* [SOURCE MATERIAL]:

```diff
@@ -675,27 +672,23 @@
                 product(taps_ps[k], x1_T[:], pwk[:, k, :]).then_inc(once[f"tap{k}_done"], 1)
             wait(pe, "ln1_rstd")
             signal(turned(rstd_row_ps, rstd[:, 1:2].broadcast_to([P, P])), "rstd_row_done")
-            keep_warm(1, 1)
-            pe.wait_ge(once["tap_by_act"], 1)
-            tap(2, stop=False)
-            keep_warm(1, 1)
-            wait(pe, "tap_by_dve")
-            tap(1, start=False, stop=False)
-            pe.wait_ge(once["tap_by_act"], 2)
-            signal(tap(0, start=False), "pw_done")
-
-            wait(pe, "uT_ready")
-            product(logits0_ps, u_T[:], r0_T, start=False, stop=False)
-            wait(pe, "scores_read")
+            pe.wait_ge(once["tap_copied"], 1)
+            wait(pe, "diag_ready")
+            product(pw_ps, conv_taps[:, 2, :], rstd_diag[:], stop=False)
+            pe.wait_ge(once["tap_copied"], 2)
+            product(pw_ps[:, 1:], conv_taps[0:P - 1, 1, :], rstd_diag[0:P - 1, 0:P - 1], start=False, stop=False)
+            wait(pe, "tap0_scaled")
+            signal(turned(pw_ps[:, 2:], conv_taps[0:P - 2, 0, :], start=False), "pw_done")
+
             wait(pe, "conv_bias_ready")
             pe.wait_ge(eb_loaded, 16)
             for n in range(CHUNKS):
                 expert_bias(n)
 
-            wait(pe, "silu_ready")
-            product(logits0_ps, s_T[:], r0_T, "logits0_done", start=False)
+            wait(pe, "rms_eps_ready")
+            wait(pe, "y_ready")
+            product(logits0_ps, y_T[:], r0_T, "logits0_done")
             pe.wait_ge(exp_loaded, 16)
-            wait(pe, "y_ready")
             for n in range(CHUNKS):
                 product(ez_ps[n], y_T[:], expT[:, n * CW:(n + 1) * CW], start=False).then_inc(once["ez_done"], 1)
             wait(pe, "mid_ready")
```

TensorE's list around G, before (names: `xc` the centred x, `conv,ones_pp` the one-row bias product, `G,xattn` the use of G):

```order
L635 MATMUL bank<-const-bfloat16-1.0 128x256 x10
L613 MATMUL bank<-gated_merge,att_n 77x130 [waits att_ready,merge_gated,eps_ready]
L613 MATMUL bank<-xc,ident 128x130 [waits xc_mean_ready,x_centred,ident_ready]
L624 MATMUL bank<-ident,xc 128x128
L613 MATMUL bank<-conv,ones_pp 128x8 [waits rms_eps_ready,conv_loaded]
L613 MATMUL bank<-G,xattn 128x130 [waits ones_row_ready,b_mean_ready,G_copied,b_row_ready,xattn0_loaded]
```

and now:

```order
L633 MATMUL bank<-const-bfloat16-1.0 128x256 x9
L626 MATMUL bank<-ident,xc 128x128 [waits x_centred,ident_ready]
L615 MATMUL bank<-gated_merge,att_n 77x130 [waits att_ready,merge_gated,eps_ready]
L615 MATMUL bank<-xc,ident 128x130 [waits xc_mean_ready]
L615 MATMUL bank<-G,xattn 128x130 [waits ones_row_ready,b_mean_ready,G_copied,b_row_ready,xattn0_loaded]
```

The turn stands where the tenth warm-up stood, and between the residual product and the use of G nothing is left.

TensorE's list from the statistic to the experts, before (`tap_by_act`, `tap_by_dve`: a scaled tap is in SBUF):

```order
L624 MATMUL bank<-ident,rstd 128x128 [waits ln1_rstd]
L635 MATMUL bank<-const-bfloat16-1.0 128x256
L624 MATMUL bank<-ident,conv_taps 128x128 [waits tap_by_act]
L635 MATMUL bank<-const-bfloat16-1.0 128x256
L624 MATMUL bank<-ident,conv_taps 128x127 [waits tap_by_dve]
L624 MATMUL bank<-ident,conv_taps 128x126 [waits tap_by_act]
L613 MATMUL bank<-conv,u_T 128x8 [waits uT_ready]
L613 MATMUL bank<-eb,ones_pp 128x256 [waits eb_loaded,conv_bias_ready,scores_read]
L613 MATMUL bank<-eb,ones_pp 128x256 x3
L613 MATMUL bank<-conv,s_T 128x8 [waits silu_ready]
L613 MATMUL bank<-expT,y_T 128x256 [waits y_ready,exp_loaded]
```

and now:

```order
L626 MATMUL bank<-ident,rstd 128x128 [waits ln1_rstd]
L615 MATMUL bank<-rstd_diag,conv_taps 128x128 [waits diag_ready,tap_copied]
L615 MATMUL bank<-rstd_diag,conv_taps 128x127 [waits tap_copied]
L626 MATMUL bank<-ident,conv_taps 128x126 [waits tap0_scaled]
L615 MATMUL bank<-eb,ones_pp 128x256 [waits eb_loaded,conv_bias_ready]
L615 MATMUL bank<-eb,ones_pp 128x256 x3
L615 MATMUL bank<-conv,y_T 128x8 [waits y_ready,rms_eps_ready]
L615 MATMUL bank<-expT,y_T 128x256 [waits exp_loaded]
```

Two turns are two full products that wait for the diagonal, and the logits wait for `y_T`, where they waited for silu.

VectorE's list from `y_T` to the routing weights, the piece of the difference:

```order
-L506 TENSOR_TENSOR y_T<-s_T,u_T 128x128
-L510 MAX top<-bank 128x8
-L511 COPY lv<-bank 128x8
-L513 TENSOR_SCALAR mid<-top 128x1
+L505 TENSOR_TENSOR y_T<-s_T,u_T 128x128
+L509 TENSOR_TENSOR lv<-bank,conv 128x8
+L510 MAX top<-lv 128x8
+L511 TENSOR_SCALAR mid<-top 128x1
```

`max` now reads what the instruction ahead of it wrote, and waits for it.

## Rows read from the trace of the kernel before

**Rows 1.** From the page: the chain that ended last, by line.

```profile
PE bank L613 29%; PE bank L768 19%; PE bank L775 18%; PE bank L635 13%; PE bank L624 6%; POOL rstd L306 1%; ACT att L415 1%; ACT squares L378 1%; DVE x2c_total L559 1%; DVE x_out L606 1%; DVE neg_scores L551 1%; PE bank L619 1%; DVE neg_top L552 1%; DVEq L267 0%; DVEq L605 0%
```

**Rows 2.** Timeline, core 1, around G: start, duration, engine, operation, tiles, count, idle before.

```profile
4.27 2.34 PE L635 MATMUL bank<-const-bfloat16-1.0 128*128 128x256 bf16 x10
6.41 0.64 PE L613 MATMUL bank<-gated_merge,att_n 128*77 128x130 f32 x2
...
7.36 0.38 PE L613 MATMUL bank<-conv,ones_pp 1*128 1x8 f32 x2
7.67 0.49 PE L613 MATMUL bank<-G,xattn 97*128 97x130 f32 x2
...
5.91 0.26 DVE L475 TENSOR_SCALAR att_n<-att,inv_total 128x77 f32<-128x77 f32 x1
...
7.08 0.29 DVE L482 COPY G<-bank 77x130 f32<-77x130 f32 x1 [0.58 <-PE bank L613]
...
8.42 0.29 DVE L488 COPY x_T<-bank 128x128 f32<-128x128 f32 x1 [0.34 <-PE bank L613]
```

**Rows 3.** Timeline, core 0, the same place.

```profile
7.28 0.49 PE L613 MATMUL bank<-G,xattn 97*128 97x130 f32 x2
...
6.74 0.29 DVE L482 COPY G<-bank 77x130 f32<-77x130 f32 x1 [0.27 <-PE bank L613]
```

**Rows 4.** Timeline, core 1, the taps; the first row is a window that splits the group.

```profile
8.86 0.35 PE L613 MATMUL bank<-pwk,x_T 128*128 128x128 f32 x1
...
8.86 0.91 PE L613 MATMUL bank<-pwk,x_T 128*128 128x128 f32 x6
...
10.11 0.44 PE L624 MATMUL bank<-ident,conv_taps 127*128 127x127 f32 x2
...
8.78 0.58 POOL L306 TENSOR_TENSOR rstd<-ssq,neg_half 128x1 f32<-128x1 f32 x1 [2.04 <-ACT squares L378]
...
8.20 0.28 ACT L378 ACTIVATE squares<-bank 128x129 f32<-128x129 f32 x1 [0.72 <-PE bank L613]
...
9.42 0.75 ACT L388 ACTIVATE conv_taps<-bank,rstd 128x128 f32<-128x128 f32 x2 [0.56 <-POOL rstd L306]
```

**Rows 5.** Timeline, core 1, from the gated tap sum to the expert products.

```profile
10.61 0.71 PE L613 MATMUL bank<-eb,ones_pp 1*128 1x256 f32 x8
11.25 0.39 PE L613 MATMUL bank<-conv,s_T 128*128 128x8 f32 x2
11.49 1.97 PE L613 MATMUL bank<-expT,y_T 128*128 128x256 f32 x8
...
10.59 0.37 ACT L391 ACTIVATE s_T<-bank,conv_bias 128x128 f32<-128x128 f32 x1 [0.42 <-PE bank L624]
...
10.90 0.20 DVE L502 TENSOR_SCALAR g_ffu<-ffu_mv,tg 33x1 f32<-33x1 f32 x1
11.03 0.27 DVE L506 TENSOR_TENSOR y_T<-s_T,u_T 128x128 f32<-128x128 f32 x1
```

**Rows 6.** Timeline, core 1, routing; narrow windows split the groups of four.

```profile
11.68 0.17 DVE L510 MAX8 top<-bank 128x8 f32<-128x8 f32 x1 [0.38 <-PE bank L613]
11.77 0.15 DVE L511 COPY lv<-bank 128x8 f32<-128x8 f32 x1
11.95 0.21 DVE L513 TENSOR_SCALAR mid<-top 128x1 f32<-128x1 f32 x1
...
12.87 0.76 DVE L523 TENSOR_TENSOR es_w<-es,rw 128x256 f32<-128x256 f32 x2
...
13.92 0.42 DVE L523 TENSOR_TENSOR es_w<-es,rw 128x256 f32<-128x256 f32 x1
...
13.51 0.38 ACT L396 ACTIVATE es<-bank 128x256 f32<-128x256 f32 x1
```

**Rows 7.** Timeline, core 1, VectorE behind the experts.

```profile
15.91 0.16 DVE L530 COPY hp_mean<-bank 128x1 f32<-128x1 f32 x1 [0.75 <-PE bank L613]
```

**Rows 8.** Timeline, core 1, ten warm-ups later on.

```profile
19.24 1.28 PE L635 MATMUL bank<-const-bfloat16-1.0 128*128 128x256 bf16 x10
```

* [WORK ITEM]:
How many lines of these entries contain the string "where"? Reply with the number alone.

* [OUTPUT OF THE TASK]:
2